The frequency of large wildfires has increased dramatically in recent decades.
Compared with the 1970s, fires larger than 10,000 acres (40 sq km) are now seven times more common in western America, according to Climate Central, an independent organisation of scientists and journalists.
4. More extreme rainfall events
In the usual weather cycle, hot weather creates moisture and water vapour in the air, which turns into droplets to create rain.
The warmer it becomes, however, the more vapour there is in the atmosphere. This results in more droplets and heavier rainfall, sometimes in a shorter space of time and over a smaller area.
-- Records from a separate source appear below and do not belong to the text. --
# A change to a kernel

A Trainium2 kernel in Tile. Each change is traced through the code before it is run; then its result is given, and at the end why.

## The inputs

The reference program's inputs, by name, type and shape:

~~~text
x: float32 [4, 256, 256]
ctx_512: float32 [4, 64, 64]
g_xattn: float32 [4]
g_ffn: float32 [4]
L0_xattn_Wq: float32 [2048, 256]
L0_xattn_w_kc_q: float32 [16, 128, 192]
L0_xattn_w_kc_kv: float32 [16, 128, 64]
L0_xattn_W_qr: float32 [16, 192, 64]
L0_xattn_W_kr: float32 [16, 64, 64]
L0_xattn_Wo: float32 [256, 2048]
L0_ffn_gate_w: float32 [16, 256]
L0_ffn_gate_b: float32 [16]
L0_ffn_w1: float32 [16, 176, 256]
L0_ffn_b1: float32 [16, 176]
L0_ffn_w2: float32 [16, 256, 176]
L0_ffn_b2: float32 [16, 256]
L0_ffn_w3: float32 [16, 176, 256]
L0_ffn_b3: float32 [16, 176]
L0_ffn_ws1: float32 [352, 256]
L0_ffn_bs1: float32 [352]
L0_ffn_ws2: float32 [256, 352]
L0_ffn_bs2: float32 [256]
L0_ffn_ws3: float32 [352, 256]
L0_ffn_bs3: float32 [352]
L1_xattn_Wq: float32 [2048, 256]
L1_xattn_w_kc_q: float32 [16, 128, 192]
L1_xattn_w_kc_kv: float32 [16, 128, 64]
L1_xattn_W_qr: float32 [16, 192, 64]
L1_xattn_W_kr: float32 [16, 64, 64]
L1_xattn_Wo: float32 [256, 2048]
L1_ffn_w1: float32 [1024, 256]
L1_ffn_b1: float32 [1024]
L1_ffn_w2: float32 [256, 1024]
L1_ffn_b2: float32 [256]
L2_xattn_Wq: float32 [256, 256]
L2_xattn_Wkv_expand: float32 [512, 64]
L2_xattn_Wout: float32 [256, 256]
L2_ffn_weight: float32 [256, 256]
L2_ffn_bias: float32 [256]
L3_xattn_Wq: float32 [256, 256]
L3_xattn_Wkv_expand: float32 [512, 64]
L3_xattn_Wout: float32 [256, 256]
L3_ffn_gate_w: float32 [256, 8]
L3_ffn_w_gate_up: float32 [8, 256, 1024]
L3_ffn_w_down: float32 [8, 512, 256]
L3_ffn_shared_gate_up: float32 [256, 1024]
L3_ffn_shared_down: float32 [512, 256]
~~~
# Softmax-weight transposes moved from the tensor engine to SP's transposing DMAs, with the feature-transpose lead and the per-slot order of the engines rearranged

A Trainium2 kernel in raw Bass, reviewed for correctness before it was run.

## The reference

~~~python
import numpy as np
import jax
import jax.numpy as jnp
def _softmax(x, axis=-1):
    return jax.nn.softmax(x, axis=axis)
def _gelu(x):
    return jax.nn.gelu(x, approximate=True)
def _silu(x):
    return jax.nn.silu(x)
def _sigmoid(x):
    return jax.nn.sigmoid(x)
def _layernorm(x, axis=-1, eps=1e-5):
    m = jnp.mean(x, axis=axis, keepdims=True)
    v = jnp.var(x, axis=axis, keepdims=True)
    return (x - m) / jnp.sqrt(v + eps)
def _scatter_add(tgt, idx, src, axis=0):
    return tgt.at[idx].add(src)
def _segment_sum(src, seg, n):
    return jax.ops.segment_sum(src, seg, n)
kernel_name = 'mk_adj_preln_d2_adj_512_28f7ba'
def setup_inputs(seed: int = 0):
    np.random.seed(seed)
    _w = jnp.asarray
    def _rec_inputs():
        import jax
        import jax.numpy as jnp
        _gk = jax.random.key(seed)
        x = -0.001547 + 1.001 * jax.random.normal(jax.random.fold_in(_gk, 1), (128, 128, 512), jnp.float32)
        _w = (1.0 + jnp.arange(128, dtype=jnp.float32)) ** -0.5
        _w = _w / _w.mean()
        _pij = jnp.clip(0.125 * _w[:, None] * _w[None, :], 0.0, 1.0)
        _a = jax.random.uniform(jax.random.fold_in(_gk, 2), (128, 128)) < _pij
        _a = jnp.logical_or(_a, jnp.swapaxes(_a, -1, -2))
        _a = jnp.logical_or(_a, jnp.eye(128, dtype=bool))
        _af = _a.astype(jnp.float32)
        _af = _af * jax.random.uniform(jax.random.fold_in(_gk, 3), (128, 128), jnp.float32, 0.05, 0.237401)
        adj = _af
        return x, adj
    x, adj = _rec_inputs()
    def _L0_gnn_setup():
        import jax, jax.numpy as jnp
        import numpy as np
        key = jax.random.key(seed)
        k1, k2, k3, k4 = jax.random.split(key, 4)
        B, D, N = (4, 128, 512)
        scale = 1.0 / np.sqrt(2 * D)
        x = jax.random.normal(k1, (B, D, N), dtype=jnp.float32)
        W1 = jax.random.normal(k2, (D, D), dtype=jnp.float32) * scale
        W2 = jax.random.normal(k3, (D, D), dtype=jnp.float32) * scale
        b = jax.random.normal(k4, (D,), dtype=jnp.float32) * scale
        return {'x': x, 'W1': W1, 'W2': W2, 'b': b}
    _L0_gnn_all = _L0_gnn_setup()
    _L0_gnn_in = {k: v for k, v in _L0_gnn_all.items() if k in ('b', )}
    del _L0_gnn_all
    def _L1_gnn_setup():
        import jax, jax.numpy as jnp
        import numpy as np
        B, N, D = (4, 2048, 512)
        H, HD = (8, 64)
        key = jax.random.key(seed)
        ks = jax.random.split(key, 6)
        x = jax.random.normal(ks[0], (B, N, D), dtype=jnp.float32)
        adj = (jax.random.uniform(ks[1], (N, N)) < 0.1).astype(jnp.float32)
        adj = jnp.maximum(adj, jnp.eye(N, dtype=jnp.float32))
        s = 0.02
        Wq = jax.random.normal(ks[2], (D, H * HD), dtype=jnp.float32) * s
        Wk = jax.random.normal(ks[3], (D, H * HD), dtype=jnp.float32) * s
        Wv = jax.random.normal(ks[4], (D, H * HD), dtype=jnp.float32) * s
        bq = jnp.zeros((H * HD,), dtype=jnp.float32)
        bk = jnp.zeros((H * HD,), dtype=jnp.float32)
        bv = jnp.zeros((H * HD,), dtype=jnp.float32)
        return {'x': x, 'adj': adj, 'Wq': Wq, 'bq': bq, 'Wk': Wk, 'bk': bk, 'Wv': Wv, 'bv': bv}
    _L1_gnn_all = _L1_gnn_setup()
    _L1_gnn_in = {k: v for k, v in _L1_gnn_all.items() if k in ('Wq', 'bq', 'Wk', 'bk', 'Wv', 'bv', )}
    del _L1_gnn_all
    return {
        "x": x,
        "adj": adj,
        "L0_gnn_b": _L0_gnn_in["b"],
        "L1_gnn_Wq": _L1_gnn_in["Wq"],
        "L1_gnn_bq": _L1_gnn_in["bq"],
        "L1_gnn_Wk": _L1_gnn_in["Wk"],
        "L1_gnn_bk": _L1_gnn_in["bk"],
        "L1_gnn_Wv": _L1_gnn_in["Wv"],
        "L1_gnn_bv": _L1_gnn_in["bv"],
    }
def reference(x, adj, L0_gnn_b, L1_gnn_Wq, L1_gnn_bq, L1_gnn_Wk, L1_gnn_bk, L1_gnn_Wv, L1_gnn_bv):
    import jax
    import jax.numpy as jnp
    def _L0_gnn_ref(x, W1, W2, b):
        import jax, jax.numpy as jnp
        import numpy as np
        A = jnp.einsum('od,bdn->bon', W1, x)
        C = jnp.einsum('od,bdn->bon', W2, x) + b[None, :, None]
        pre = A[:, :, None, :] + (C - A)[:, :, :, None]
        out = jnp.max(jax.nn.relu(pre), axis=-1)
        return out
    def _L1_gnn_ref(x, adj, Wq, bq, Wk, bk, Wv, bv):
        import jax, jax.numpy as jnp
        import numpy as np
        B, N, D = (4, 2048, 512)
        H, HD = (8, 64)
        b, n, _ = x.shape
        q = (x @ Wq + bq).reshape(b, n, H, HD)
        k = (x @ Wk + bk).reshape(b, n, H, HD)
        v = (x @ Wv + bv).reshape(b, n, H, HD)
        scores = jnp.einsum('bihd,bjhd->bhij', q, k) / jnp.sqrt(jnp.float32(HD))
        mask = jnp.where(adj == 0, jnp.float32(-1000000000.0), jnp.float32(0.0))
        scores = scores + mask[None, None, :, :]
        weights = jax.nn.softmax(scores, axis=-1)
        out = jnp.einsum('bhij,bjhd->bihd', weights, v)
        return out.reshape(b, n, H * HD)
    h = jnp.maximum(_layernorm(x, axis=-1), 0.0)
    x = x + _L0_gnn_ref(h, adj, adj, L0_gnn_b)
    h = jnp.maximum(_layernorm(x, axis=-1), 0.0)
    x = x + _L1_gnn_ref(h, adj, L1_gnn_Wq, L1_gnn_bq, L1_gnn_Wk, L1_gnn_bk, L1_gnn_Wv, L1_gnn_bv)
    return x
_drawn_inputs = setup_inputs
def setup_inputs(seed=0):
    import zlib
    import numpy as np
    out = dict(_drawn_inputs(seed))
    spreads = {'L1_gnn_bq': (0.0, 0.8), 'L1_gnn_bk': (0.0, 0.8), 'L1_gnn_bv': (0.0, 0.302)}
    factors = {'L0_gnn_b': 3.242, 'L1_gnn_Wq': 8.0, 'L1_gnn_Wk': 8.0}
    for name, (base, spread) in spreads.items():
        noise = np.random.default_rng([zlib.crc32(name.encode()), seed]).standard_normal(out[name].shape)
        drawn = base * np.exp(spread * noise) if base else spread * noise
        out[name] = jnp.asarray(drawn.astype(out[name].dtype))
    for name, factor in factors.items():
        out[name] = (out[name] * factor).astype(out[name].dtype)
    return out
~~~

Already this year, floods have hit Spain and also parts of eastern Australia. In a period of just six days Brisbane saw almost 80% of its annual rainfall, while Sydney recorded more than its average annual rainfall in little over three months.
These rainfall events are connected to the effects of climate change elsewhere, according to Peter Gleick, a water specialist from the US National Academy of Sciences.
"When areas of drought grow, like in Siberia and western US, that water falls elsewhere, in a smaller area, worsening flooding," he says.
The weather across the globe will always be highly variable - but climate change is making those variations more extreme.
And the challenge now is not only limiting the further impact people have on the atmosphere but also adapting to and tackling the extremes we are already facing.